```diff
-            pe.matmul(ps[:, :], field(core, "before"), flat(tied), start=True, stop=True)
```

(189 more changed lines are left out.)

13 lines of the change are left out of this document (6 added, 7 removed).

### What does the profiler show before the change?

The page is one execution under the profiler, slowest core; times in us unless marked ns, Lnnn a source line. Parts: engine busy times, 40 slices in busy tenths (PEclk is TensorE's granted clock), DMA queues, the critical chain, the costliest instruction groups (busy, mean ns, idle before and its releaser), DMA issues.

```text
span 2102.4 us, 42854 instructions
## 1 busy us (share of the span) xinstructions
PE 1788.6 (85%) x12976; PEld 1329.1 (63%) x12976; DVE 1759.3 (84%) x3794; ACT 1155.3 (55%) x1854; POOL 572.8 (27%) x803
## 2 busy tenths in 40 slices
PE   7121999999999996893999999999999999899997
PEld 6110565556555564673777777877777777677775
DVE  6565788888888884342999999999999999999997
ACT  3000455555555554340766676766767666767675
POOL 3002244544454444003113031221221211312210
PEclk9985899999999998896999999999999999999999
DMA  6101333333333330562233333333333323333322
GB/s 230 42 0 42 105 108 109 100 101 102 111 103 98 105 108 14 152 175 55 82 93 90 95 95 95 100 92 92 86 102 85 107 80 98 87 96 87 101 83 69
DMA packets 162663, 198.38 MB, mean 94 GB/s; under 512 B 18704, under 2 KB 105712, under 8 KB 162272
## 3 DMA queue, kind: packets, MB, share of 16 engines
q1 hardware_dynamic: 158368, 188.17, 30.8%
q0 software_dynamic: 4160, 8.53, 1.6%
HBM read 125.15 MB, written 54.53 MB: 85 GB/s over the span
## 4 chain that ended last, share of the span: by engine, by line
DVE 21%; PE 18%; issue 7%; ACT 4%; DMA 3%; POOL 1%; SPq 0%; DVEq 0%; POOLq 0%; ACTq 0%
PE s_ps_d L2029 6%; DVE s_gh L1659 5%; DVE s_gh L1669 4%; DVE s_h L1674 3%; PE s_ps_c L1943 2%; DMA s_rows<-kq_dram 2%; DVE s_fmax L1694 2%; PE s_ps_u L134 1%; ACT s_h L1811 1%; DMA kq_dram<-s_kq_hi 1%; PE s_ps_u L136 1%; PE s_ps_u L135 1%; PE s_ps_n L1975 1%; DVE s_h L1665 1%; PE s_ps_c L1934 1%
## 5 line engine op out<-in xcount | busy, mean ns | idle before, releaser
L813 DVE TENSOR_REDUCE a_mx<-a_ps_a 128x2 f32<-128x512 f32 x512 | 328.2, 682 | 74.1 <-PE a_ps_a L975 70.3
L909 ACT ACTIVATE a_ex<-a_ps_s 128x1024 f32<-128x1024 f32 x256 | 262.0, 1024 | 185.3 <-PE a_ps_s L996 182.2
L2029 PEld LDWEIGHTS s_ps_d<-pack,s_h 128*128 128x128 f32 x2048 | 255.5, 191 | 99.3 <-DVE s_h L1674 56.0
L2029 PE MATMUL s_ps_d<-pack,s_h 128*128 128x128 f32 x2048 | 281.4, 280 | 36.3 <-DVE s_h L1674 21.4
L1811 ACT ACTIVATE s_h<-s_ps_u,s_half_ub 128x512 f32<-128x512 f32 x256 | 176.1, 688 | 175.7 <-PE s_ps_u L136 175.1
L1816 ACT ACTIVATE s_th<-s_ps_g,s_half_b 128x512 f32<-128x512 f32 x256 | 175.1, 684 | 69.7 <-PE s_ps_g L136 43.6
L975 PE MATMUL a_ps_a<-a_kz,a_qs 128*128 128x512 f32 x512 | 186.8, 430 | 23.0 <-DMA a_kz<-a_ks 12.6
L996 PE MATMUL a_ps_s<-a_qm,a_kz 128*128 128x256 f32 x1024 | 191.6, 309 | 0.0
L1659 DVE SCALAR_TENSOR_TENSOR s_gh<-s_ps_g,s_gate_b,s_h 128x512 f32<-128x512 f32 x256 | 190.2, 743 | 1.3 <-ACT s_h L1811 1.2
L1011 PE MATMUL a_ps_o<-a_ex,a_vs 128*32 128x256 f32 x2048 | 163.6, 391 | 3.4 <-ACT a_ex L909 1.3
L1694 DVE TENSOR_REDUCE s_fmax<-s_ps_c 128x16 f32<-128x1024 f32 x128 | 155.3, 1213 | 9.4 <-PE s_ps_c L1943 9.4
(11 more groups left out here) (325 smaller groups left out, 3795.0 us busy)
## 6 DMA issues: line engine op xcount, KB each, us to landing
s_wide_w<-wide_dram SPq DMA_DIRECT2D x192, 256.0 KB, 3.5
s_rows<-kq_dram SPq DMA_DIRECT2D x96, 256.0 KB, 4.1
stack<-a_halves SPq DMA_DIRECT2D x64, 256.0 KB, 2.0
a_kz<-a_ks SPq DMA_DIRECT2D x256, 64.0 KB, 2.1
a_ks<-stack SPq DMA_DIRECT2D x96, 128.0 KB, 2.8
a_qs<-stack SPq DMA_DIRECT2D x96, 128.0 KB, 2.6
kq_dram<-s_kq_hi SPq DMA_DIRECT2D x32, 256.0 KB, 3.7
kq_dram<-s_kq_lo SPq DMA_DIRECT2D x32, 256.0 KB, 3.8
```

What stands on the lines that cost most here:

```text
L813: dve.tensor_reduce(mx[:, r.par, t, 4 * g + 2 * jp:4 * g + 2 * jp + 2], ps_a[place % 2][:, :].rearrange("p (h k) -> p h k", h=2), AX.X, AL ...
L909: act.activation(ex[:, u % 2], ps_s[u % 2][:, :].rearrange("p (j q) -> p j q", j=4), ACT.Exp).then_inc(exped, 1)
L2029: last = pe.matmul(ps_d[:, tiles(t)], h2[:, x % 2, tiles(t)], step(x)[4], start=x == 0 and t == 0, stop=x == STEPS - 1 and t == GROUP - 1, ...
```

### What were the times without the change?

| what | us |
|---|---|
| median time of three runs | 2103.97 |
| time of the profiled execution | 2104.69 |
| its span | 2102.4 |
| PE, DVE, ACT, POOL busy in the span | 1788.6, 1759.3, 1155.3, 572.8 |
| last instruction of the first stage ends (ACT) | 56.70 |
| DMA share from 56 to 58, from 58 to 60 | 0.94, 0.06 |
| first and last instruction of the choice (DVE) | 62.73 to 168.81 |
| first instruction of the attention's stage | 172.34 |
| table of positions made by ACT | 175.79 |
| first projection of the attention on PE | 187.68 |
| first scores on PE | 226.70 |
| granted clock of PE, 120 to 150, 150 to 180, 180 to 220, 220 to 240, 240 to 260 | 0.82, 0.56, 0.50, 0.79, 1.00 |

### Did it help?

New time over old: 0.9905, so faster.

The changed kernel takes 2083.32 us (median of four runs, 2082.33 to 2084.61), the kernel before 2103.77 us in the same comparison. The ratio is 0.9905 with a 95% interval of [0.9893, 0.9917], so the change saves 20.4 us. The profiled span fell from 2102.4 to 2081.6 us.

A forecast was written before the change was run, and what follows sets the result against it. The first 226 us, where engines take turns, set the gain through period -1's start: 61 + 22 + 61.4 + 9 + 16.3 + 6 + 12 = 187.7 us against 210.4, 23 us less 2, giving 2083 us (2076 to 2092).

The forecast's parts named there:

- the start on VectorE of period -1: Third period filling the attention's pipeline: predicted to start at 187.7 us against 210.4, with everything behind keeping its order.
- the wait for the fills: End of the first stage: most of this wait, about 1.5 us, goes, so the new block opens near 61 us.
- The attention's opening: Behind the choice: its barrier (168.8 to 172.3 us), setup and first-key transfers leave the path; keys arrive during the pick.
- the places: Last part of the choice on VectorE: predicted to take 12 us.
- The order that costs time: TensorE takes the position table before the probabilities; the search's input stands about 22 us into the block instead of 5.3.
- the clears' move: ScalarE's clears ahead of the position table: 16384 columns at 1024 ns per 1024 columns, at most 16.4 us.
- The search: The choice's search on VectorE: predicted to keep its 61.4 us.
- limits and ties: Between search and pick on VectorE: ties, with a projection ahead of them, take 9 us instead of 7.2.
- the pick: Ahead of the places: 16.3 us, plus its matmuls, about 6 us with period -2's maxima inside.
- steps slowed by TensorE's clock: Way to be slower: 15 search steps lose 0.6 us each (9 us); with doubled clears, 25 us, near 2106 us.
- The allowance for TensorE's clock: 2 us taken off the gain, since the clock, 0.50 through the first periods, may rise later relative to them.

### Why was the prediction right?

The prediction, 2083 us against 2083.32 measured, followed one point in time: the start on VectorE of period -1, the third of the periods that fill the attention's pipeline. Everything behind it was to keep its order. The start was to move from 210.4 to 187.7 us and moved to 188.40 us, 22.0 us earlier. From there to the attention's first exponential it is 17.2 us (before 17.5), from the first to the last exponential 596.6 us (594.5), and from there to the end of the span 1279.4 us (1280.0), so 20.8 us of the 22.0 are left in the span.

> **What you will do**: Leave out every line above except those from the line with "What stands on" up to and including the line with "1155.3, 572.8 |", and copy those exactly.

> **Result of this task**:
What stands on the lines that cost most here:

```text
L813: dve.tensor_reduce(mx[:, r.par, t, 4 * g + 2 * jp:4 * g + 2 * jp + 2], ps_a[place % 2][:, :].rearrange("p (h k) -> p h k", h=2), AX.X, AL ...
L909: act.activation(ex[:, u % 2], ps_s[u % 2][:, :].rearrange("p (j q) -> p j q", j=4), ACT.Exp).then_inc(exped, 1)
L2029: last = pe.matmul(ps_d[:, tiles(t)], h2[:, x % 2, tiles(t)], step(x)[4], start=x == 0 and t == 0, stop=x == STEPS - 1 and t == GROUP - 1, ...
```

### What were the times without the change?

| what | us |
|---|---|
| median time of three runs | 2103.97 |
| time of the profiled execution | 2104.69 |
| its span | 2102.4 |
| PE, DVE, ACT, POOL busy in the span | 1788.6, 1759.3, 1155.3, 572.8 |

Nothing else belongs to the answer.